─── Entries supplied

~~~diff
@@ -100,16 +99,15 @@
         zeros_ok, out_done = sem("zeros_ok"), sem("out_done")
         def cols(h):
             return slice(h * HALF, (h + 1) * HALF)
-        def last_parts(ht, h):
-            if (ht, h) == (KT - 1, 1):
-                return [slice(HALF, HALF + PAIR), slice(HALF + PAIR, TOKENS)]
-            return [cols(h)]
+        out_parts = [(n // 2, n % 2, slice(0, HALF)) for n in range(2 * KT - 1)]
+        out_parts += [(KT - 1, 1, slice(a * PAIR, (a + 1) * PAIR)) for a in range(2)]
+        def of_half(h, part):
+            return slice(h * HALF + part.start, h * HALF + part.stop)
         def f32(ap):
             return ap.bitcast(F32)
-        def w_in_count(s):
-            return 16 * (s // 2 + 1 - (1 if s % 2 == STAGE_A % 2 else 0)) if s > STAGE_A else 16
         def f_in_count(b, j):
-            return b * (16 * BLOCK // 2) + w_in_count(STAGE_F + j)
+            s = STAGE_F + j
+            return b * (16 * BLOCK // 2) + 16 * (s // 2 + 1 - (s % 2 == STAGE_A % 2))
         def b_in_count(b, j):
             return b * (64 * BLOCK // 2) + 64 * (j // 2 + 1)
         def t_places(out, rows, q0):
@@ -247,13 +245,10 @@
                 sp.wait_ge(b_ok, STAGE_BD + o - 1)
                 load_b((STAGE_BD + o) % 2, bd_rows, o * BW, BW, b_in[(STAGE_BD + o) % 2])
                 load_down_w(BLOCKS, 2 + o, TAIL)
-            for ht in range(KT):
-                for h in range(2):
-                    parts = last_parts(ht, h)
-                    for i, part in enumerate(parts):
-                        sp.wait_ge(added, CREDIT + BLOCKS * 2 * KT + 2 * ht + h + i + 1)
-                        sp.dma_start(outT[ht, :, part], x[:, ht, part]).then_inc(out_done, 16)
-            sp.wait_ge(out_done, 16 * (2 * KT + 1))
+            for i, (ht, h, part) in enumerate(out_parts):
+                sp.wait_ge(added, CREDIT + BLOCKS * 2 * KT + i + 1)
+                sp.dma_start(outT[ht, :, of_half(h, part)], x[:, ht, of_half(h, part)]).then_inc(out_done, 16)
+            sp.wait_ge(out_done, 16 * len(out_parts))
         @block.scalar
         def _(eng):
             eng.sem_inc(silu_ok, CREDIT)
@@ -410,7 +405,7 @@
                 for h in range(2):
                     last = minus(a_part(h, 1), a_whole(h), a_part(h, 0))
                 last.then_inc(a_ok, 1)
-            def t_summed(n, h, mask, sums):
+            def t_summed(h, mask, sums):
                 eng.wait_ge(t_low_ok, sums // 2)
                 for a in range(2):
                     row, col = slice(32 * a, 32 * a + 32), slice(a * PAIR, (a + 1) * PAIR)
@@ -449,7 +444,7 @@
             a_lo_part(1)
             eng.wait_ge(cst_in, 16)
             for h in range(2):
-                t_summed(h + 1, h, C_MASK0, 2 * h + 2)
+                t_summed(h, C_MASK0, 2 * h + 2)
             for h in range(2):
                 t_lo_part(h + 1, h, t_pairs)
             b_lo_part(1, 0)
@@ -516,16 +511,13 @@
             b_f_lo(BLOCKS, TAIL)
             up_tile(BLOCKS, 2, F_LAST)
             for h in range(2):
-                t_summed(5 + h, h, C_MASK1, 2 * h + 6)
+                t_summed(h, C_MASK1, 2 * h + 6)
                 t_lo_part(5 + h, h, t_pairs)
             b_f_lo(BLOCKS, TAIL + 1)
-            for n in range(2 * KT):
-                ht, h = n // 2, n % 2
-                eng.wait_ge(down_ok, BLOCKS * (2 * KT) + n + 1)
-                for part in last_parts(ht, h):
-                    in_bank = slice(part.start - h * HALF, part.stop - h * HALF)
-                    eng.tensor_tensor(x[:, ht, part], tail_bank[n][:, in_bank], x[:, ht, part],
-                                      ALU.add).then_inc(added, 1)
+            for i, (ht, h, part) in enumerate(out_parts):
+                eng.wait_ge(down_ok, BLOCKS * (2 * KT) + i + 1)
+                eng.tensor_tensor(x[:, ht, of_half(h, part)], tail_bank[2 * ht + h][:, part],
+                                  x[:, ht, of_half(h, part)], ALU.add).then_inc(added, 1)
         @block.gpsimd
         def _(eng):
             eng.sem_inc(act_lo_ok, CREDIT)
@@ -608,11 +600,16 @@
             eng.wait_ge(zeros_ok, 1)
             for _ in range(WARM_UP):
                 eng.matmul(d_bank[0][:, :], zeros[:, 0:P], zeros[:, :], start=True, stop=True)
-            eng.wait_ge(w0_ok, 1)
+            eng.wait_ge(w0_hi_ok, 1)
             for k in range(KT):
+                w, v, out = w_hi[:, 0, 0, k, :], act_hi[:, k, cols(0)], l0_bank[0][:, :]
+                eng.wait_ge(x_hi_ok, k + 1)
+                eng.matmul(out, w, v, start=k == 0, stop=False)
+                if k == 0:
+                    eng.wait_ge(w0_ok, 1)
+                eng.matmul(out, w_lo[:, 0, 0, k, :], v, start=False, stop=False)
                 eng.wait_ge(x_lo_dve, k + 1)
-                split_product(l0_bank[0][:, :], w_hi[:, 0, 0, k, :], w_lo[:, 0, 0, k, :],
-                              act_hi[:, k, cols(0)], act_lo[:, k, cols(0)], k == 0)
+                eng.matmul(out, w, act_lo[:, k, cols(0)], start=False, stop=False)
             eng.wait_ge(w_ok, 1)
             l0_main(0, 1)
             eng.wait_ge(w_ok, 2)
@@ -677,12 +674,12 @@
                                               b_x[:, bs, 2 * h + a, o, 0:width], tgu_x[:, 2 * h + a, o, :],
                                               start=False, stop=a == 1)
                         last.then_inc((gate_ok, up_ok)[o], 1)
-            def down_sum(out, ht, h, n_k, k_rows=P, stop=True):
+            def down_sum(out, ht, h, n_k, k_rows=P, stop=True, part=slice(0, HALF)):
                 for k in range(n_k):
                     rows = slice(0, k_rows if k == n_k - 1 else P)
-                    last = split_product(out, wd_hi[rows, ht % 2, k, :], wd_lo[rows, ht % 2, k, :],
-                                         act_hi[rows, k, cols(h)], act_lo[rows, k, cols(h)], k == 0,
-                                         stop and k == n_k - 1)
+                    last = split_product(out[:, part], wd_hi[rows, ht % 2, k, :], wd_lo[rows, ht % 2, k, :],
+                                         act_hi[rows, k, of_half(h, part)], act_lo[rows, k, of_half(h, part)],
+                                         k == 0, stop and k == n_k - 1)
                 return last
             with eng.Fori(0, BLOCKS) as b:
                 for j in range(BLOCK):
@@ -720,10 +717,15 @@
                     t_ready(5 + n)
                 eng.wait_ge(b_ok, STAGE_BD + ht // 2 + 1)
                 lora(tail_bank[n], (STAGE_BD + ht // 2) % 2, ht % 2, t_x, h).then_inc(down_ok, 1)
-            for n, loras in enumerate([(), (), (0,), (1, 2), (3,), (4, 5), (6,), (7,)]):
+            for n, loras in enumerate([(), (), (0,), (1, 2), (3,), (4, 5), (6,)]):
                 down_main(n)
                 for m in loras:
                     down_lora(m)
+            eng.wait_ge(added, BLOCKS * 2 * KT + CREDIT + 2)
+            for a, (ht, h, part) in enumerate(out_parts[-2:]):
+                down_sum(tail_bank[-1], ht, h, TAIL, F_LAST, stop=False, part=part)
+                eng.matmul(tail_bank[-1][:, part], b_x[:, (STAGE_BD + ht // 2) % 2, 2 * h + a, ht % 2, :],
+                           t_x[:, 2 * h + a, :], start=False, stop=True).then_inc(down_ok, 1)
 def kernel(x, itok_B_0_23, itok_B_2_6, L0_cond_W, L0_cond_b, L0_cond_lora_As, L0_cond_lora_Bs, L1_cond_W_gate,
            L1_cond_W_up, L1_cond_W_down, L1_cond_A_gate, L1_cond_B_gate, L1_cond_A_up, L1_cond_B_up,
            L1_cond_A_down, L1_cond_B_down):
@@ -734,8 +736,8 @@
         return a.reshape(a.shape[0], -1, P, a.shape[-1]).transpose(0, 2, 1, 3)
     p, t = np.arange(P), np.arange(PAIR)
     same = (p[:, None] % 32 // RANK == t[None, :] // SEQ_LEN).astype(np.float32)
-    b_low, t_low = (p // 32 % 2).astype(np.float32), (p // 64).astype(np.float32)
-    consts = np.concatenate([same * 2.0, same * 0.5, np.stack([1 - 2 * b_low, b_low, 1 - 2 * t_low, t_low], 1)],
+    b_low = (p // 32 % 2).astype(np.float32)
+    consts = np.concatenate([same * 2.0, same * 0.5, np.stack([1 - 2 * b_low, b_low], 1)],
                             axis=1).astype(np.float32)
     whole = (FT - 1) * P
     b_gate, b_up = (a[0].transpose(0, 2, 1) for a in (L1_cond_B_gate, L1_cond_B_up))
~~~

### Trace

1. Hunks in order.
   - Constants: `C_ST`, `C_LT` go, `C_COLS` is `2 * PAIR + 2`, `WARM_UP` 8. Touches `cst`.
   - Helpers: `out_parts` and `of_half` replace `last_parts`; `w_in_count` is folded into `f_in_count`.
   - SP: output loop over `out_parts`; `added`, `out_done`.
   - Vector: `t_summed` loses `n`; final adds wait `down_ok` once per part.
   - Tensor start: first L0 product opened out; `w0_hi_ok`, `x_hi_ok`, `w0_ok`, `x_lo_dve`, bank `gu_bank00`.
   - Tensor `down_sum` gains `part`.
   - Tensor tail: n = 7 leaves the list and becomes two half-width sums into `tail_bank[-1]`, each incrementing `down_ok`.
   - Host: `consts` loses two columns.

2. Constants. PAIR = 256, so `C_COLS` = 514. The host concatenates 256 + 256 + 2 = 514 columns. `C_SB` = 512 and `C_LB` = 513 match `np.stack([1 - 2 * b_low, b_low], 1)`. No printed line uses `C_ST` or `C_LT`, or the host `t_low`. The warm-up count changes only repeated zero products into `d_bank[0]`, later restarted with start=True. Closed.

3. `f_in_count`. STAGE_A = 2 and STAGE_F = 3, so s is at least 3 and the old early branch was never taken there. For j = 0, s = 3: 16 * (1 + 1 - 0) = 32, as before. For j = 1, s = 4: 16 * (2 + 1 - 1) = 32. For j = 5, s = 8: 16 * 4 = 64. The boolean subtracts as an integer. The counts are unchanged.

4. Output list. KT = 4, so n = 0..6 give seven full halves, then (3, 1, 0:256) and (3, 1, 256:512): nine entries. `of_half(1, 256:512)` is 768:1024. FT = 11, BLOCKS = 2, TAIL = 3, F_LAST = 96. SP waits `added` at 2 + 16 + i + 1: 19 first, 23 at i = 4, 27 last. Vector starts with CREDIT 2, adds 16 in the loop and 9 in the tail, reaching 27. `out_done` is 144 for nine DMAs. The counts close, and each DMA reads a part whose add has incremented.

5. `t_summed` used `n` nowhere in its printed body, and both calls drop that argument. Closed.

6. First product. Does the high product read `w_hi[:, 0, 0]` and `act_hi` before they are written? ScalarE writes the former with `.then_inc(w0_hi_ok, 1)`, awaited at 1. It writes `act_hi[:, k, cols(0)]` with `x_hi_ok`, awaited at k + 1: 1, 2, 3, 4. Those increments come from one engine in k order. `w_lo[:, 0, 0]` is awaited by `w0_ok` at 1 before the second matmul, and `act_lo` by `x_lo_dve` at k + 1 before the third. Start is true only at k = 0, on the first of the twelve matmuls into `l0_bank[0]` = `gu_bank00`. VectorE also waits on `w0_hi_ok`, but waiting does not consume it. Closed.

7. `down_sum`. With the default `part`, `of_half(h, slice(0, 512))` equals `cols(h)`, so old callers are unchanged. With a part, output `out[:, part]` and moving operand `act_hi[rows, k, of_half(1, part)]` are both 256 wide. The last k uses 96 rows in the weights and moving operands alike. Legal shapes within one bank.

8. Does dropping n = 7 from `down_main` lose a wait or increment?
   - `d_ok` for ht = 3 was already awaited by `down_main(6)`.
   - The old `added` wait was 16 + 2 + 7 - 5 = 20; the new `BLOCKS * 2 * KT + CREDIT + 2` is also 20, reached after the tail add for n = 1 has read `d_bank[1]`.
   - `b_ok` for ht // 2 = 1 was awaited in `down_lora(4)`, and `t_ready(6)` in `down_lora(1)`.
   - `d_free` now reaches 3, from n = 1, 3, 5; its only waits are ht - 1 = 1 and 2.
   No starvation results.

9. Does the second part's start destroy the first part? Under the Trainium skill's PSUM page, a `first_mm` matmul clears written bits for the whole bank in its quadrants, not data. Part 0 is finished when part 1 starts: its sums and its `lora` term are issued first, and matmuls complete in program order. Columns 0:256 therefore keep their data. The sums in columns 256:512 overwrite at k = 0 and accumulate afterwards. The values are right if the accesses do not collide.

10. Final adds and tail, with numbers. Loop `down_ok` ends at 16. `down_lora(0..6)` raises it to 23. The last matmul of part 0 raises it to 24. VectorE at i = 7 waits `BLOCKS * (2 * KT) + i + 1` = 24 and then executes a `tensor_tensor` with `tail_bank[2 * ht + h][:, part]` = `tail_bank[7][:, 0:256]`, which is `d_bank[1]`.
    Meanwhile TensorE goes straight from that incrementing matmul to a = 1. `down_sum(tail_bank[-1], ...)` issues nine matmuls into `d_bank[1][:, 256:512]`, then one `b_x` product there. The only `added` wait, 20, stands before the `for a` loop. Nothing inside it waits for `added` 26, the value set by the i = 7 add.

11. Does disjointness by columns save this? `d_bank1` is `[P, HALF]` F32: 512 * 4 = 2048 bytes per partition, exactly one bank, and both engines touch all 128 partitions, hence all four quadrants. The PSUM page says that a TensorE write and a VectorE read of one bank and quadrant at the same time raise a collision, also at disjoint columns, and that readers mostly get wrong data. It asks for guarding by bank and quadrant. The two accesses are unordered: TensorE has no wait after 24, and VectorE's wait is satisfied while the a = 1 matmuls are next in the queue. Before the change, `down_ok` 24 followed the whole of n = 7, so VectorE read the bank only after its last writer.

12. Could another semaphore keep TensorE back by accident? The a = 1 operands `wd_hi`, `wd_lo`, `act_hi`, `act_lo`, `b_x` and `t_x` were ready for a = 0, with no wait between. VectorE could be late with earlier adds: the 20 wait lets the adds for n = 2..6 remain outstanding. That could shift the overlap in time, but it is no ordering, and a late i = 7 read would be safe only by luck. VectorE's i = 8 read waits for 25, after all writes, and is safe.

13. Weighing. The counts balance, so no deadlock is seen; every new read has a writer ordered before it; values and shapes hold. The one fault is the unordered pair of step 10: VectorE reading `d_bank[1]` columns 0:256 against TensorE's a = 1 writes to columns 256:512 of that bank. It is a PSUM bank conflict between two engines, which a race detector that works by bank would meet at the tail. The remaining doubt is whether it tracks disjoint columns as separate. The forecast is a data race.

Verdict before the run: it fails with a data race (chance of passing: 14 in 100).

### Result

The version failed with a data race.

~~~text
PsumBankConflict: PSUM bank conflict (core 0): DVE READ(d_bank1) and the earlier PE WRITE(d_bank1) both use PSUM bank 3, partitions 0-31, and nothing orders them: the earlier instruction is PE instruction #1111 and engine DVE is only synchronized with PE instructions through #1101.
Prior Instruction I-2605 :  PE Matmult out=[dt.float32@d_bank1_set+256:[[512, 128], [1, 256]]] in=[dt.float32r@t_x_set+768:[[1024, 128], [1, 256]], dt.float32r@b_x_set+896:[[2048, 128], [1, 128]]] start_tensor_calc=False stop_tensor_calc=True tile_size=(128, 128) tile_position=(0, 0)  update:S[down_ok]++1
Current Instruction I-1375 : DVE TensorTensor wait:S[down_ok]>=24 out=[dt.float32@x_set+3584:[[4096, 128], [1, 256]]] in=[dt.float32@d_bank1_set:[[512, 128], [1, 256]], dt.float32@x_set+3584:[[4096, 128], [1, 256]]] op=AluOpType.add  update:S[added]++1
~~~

──────

• _Work order_
Count lines above with the word "list". Give the number only.

• _Your solution_
2